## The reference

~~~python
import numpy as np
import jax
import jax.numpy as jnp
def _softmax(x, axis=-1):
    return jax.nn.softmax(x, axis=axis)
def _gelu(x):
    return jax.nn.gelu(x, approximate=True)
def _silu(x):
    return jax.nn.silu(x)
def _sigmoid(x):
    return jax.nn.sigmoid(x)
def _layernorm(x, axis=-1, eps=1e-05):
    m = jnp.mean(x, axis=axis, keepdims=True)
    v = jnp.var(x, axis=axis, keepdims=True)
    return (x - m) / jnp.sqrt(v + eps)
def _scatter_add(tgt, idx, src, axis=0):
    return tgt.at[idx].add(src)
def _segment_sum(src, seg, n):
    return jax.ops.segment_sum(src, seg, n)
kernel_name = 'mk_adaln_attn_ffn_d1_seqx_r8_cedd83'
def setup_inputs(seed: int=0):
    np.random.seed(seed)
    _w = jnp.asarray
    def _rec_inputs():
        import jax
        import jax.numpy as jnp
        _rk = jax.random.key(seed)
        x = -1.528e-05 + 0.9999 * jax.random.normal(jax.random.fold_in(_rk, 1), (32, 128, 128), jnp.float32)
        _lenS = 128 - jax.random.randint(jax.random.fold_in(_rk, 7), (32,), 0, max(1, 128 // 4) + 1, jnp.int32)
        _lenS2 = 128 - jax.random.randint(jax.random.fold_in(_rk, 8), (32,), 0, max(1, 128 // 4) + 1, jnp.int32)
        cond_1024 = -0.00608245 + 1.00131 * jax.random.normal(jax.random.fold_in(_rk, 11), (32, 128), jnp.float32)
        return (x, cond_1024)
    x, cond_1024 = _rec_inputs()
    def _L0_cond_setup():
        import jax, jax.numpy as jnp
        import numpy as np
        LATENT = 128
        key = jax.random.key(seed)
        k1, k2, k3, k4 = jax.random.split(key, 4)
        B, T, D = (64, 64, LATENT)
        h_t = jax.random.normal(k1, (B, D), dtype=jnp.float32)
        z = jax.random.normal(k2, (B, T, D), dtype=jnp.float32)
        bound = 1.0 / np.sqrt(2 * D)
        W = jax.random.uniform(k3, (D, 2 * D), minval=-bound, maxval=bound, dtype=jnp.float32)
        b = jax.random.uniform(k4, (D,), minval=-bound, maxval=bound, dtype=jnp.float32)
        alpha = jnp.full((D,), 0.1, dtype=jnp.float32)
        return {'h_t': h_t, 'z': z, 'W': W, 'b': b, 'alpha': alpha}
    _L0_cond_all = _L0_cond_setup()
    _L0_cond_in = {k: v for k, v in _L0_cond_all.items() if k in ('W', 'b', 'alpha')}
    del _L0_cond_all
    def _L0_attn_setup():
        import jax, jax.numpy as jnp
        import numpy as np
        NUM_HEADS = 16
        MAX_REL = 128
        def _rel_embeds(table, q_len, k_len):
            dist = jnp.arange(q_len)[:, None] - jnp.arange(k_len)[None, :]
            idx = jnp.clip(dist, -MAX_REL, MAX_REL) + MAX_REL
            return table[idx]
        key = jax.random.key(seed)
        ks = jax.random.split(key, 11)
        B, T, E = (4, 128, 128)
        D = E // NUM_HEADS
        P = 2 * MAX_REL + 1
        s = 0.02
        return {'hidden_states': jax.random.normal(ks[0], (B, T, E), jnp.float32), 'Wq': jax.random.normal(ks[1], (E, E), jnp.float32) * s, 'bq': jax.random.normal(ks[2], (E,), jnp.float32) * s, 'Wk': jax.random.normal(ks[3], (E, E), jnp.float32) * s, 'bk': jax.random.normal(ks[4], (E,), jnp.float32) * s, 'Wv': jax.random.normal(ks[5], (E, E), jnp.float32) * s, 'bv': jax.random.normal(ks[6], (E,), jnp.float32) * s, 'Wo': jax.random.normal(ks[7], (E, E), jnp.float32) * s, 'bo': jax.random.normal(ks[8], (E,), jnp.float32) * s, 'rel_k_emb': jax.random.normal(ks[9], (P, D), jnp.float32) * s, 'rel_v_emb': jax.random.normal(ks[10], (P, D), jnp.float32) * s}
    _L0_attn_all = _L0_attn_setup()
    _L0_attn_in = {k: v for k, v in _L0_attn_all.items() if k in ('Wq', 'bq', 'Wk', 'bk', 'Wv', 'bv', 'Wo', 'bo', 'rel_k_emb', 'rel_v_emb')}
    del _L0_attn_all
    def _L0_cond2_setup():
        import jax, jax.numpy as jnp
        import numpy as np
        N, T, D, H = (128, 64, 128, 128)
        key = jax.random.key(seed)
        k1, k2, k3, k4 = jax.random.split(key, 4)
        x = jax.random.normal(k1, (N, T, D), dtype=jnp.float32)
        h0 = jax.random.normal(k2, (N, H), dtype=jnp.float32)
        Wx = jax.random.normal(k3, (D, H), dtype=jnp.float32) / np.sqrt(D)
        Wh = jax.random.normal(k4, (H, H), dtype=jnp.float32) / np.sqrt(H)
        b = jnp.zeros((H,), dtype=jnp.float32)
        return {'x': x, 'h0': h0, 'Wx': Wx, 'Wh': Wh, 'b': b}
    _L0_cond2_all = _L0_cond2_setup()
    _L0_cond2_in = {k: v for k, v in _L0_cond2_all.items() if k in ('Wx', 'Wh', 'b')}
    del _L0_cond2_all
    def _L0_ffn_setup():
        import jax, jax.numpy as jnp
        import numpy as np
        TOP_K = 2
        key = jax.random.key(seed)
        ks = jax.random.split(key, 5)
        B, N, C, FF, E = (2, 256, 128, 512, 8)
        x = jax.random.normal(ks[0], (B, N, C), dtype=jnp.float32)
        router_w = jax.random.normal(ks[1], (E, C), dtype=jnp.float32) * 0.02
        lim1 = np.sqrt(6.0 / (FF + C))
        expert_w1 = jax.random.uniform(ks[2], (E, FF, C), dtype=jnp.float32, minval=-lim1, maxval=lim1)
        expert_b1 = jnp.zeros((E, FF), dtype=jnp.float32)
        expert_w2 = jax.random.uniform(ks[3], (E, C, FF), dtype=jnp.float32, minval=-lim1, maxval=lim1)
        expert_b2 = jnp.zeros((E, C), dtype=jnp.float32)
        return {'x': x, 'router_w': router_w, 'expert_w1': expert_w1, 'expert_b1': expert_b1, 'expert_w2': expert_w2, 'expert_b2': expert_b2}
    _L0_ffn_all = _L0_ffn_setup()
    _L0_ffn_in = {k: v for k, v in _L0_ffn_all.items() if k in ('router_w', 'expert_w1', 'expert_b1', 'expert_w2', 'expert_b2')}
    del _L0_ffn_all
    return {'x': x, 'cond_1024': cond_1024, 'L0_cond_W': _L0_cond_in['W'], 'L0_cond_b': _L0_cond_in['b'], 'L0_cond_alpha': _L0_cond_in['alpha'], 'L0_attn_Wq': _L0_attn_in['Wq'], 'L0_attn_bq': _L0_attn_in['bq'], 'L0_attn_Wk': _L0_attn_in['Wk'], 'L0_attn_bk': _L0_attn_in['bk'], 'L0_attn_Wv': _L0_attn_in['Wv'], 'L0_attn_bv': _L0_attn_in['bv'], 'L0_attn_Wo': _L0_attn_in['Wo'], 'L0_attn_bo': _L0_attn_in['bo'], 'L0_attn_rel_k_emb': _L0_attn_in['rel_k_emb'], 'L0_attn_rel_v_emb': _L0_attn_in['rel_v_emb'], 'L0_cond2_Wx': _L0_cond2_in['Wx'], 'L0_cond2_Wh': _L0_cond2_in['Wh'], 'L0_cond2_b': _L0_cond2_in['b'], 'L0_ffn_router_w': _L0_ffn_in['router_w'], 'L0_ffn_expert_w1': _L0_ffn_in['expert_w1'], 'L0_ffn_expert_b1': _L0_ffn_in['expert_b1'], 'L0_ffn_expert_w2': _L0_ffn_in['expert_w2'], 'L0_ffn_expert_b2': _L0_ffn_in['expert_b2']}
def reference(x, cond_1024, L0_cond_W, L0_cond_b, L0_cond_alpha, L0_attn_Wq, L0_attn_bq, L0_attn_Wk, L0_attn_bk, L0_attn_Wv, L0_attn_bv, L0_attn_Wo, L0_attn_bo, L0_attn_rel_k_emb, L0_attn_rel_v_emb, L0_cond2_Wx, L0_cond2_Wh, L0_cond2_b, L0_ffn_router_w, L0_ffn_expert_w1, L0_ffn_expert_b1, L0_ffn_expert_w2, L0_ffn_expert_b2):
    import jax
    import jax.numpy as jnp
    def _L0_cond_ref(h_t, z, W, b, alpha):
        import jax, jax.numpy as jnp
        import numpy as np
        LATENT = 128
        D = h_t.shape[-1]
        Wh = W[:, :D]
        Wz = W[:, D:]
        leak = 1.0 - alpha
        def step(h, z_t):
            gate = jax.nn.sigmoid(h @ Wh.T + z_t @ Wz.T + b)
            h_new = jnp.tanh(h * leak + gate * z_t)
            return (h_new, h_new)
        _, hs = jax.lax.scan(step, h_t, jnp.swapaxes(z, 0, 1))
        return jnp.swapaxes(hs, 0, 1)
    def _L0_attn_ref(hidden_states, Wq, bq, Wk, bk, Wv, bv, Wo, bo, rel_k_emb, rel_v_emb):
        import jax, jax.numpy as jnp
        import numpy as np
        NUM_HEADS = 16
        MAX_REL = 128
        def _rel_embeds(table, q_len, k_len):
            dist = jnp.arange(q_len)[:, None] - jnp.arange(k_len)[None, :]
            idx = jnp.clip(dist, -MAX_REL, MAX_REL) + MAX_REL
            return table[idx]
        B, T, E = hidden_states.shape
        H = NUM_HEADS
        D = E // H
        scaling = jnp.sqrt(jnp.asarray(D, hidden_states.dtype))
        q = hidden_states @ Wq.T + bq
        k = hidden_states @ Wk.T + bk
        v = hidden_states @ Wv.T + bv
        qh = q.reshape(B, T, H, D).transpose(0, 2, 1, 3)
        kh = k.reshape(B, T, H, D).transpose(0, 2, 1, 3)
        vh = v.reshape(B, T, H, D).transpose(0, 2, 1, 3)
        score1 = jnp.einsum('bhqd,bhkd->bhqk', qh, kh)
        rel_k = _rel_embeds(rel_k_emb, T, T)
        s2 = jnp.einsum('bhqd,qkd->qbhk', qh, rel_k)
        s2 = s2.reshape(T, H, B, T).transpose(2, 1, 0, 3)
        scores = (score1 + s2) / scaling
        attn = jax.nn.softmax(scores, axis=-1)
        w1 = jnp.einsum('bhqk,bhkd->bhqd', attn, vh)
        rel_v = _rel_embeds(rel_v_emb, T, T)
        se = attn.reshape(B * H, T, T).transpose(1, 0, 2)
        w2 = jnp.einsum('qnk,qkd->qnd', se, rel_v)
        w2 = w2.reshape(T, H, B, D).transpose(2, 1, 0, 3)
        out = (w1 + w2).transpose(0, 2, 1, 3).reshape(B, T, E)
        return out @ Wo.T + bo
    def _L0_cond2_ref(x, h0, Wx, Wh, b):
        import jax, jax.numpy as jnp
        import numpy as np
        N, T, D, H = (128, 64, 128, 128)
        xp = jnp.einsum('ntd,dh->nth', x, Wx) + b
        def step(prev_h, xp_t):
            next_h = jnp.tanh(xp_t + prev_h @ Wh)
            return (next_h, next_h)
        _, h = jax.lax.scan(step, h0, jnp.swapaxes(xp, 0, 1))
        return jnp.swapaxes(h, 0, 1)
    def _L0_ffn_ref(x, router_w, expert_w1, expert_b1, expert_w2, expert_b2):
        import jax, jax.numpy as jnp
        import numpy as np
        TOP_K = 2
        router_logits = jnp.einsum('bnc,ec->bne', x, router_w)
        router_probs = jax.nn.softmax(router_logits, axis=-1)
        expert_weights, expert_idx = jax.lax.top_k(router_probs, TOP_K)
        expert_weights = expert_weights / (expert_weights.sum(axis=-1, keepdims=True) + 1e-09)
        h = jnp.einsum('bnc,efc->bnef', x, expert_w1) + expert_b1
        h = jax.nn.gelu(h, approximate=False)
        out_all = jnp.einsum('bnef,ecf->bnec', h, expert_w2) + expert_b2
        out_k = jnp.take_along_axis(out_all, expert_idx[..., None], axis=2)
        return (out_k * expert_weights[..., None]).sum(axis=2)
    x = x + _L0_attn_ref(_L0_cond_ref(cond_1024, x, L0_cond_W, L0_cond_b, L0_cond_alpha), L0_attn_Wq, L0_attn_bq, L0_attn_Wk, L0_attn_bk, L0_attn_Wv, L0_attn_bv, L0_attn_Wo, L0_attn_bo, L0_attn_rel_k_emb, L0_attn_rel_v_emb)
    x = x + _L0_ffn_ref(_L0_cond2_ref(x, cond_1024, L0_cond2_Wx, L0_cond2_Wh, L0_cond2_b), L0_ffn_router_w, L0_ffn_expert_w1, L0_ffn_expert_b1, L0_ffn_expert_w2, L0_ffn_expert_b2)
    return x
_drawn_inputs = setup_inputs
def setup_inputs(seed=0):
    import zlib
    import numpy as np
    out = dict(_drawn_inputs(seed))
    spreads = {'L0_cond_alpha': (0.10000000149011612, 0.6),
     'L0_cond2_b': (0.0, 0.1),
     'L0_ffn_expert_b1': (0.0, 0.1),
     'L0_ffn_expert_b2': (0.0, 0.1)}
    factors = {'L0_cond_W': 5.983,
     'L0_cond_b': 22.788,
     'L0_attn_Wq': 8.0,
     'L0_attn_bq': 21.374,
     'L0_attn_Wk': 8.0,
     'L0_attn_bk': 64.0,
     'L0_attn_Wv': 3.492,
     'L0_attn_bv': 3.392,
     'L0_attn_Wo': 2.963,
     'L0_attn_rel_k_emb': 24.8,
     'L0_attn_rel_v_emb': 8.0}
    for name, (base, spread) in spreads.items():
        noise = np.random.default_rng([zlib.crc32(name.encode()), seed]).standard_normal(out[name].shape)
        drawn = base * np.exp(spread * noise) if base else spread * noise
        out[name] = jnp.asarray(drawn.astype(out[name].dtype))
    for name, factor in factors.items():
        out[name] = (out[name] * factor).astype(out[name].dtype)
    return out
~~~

--

Using the records above, restate word for word the lines from the one with "h = jnp.einsum('bnc,efc->bnef', x, expert_w1)" through the one with "expert_idx[..., None], axis=2)", both included.

        h = jnp.einsum('bnc,efc->bnef', x, expert_w1) + expert_b1
        h = jax.nn.gelu(h, approximate=False)
        out_all = jnp.einsum('bnef,ecf->bnec', h, expert_w2) + expert_b2
        out_k = jnp.take_along_axis(out_all, expert_idx[..., None], axis=2)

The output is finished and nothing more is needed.